Иван обиженно засопел носом, потом черты его лица разгладились – оно стало печальным.
– А Он… Он простит меня? – спросил Иван и сжался, как в ожидании удара.
– Ох, не знаю, – Корнилий с сомнением покачал головой. – Знаю только, что Он хочет простить тебя, как и всех, а уж как будет, это… не знаю. От тебя зависит, только от тебя.
– Вот и Микула так говорит, – вздохнул царь.
– А ты слушай умных людей, плохого не посоветуют!
– Не бросай меня, отче преподобный, моли Христа Бога о христианской кончине живота грешного раба Иоанна, не хочу в пекло, не хочу!
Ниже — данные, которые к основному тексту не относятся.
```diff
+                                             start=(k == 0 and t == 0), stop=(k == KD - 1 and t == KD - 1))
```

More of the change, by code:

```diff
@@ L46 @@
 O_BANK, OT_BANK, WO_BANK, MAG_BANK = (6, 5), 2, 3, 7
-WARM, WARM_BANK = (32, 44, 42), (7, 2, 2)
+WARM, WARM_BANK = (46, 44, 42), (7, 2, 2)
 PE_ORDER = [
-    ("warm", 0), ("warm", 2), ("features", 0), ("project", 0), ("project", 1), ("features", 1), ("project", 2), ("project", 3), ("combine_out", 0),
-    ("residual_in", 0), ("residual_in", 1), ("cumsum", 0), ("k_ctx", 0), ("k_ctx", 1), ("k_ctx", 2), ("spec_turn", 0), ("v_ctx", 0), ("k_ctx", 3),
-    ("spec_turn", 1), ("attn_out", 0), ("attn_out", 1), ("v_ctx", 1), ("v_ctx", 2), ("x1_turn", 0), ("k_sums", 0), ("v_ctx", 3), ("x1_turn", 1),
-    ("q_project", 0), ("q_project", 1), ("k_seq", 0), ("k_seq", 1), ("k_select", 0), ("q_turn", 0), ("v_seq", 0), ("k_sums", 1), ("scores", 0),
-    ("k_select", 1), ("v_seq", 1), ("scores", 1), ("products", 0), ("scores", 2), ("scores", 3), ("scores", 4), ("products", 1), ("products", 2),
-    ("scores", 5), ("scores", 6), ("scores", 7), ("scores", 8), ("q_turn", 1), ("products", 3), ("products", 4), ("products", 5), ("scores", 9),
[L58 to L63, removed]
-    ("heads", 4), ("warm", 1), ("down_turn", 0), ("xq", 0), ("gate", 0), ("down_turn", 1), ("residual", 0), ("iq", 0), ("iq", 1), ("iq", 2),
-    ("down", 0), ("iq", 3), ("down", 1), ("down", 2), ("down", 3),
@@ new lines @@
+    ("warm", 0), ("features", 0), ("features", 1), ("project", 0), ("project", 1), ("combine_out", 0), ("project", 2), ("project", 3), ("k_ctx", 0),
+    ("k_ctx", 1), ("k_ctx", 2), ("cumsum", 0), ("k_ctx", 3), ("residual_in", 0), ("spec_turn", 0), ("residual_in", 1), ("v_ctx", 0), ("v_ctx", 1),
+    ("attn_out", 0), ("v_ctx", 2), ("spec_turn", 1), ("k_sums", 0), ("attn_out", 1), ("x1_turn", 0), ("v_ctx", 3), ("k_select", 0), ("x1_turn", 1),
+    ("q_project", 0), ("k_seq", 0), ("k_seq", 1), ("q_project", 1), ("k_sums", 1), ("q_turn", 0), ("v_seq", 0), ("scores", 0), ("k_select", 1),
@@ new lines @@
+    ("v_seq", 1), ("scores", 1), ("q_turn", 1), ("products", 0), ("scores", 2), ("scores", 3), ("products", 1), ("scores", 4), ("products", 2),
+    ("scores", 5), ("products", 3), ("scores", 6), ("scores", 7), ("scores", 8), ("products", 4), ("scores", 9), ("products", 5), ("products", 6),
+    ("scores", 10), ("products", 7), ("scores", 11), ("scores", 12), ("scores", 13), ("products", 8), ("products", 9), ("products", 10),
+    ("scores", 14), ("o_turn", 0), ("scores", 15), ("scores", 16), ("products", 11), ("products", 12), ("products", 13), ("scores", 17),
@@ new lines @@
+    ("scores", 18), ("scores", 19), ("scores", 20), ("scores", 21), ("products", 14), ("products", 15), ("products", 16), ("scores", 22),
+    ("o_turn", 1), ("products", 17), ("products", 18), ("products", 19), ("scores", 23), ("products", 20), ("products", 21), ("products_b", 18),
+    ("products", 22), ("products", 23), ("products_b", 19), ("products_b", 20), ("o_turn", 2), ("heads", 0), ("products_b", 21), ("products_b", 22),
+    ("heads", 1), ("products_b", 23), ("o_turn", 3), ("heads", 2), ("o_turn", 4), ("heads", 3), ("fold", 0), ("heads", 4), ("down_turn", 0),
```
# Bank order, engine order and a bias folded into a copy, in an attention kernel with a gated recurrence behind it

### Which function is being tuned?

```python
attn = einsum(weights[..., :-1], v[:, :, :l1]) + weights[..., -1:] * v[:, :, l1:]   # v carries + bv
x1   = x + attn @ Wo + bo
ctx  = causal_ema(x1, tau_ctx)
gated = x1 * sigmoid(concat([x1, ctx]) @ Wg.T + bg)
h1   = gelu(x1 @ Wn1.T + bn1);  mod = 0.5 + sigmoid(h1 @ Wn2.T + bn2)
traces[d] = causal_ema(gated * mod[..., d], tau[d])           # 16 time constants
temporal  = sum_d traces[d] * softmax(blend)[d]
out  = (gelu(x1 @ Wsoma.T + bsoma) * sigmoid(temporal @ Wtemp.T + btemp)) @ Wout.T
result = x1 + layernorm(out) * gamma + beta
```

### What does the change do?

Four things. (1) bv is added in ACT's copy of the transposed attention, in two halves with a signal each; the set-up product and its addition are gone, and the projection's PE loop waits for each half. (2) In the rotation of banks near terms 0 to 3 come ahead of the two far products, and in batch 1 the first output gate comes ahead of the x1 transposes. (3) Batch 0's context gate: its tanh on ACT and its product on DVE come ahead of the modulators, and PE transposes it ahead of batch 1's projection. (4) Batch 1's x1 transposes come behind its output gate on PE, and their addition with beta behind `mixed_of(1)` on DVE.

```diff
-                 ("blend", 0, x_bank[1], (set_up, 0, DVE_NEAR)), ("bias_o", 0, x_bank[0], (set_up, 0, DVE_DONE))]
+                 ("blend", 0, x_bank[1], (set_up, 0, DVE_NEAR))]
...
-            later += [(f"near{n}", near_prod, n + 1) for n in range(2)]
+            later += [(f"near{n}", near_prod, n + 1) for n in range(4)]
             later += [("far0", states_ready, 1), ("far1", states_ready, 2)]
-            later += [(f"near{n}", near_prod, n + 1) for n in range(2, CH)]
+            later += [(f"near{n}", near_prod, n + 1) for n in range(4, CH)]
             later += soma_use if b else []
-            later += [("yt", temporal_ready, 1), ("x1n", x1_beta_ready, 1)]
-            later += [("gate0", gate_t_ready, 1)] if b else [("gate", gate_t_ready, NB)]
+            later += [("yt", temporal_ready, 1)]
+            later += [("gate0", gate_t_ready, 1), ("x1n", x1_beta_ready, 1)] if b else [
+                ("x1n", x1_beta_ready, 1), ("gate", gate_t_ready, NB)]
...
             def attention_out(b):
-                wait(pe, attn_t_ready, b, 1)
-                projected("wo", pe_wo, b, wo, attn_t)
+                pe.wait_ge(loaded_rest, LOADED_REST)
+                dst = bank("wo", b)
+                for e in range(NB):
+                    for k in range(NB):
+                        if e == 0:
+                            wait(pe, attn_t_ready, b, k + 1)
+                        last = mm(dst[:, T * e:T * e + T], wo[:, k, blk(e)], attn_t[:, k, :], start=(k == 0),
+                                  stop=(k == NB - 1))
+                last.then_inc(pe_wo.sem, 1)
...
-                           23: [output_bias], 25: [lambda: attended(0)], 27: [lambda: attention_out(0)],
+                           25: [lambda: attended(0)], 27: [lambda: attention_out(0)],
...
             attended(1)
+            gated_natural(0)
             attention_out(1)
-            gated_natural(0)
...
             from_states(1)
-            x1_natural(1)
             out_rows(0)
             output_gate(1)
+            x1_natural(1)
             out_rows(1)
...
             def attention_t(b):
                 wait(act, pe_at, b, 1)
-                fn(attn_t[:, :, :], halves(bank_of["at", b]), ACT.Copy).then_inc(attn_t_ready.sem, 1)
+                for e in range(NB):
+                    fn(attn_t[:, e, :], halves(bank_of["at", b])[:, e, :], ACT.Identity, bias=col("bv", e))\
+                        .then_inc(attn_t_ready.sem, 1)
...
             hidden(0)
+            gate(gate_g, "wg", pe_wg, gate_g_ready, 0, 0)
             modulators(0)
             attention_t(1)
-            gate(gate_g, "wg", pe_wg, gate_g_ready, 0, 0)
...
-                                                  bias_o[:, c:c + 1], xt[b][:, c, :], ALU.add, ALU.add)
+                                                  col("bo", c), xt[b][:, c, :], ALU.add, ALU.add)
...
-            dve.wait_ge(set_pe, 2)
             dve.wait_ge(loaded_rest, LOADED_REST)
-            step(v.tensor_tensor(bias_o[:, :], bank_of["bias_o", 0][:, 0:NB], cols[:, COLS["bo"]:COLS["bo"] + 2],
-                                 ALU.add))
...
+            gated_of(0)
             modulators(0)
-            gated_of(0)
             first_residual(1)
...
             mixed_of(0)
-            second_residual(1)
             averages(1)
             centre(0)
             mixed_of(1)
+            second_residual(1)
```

Я знаю, как там, – прошептал Иван. – Там снятся страшные сны, а как проснешься, явь еще страшнее…
– Помолимся вместе…
– Давай! – обрадовался Иван и вдруг спросил: – А как я узнаю, что изменился, покаялся? Знак бы какой, а то уж очень страшно…
– Знак тебе? – улыбнулся Корнилий. – А блудному сыну какой был знак? Что сказал Отец рабам своим? «Принесите лучшую одежду и оденьте его, и дайте перстень на руку его…» Вот тебе и знак!
– Смеешься? Давай лучше помолимся…
Глава 5
1581 год, Полоцк, ставка Стефана Батория, короля Польского и великого князя Литовского
– Иштван!
– Я Ласло, ваше величество…
– Неважно… Замойского ко мне. Немедленно.
Потомок побочной ветви славного венгерского рода Хуньяди, служивший переводчиком при короле Стефане, кинулся исполнять приказ. Переводчиков при короле работал целый штат; все, как и сам король, чистокровные венгры. Стефан Баторий, он же Штефан Батори, не любил поляков, литовцев и русских – своих подданных, считая их всех грубыми, необразованными и дикими. Единственные польские слова, которые выучил король и часто любил повторять, применяя к своим подданным, были «быдло» и «пся крев»[120].
Впрочем, венгров король тоже не любил: трудно любить людей, если у тебя хроническая почечная недостаточность. Всем языкам Баторий предпочитал классическую латынь, а всем народам – древних римлян; потому, видимо, что еще ни один древний римлянин не пробовал досаждать ему во время приступов болезни.
Стефан Баторий был совсем не похож на полководца. Вялый, апатичный; сухая желтоватая кожа дряблого лица лежала складками; тонкий, плотно сжатый рот подходил скорее банкиру, чем королю. Если рядом не грохотали пушки, в глазах явственно читалось: «Отстаньте от меня все!»; если же пушки грохотали, настроение старого воина чуть изменялось: «Отстаньте от меня все, дайте послушать музыку!». Несмотря на внешность и болезнь, полководцем польский король был настоящим; королем – тоже.
– Повелитель? – в двери просунулась румяная усатая рожа Яна Замойского, коронного гетмана[121].